La surveillance régulière cutanée est importante car les patients avec une GPA développent davantage de cancers non mélaniques que des contrôles, en lien avec l’exposition prolongée aux immunosuppresseurs (63). Leur fréquence pourrait être moindre en cas d’utilisation du rituximab (64).
CONCLUSION
La GPA reste une maladie sévère, chronique, volontiers récidivante. Toutefois, grâce à un traitement adapté et prolongé, son pronostic s’est amélioré et le taux de survie de la maladie atteint maintenant 88 % à 10 ans. Le rituximab a bouleversé la stratégie thérapeutique et son utilisation en traitement d’entretien devrait permettre de limiter le nombre de rechutes, qui restait à l’origine d’une morbidité conséquente. Un des problèmes thérapeutiques majeurs est lié à la survenue d’effets secondaires des traitements, dont la gravité et la fréquence sont souvent liées à une prolongation du traitement difficilement évitable.
A RETENIR
La granulomatose avec polyangéite (GPA) est une vascularite nécrosante associant une inflammation de la paroi vasculaire des vaisseaux de petit calibre et une granulomatose, péri- et extravasculaire.

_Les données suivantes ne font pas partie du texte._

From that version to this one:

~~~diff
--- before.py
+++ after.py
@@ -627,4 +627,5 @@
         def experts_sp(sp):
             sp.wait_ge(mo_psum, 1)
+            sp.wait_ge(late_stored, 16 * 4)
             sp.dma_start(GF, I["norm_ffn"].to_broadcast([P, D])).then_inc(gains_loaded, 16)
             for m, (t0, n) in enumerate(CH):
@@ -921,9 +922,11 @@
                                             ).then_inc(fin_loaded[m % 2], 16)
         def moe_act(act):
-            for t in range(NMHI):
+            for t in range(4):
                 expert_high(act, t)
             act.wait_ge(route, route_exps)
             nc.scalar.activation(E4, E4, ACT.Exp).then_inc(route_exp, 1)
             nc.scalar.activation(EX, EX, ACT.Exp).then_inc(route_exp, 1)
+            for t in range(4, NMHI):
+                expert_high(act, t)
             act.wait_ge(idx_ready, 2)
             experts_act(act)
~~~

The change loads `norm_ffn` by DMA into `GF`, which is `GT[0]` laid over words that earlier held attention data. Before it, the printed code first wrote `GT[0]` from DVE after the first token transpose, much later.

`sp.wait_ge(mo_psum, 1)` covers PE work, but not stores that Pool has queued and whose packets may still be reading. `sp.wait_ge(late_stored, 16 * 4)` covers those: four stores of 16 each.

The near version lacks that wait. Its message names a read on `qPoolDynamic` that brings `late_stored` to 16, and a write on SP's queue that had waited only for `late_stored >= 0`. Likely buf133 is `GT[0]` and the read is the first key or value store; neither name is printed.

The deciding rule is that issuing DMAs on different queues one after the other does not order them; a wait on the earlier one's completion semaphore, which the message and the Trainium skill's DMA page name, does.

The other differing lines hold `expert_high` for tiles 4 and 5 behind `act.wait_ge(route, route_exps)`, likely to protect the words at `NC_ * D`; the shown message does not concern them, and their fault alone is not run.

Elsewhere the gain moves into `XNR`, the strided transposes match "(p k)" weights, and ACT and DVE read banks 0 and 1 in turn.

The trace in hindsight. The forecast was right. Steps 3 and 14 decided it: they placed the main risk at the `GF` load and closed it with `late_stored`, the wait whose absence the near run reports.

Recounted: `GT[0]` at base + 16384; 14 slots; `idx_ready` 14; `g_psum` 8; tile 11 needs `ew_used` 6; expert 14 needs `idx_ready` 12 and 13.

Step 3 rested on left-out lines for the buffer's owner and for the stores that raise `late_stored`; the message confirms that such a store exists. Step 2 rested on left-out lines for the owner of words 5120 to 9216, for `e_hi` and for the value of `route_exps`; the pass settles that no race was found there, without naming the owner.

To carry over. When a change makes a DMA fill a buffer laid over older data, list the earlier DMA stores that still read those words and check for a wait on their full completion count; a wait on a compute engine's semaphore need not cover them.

Sur le plan clinique, elle se caractérise dans sa forme complète par une triade constituée de signes ORL, pulmonaires et rénaux.
La GPA s'accompagne de la présence d'ANCA, dans environ 90 % des formes diffuses et dans 50 % des formes localisées, qui sont dirigés contre la protéinase 3 (PR3) dans l’immense majorité des cas. Les ANCA PR3 sont très spécifiques de la GPA et ont donc une importante valeur diagnostique.
Le traitement d’induction de la GPA repose sur l'association de corticoïdes et de cyclophosphamide ou surtout de rituximab qui permet l’obtention de la rémission dans plus de 80 % des cas.
L’azathioprine était le traitement d’entretien classique. Des rechutes à distance survenaient dans plus de 50 % des cas. Le rituximab en entretien, à faible dose semestrielle, diminue davantage les rechutes avec une tolérance satisfaisante. Il a bouleversé la stratégie thérapeutique et sa généralisation en traitement d’entretien devrait permettre de limiter le nombre de rechutes, qui restait à l’origine d’une morbidité conséquente.
Un des problèmes thérapeutiques majeurs est lié à la survenue d’effets secondaires des traitements, dont la gravité et la fréquence sont souvent liées à une prolongation du traitement difficilement évitable.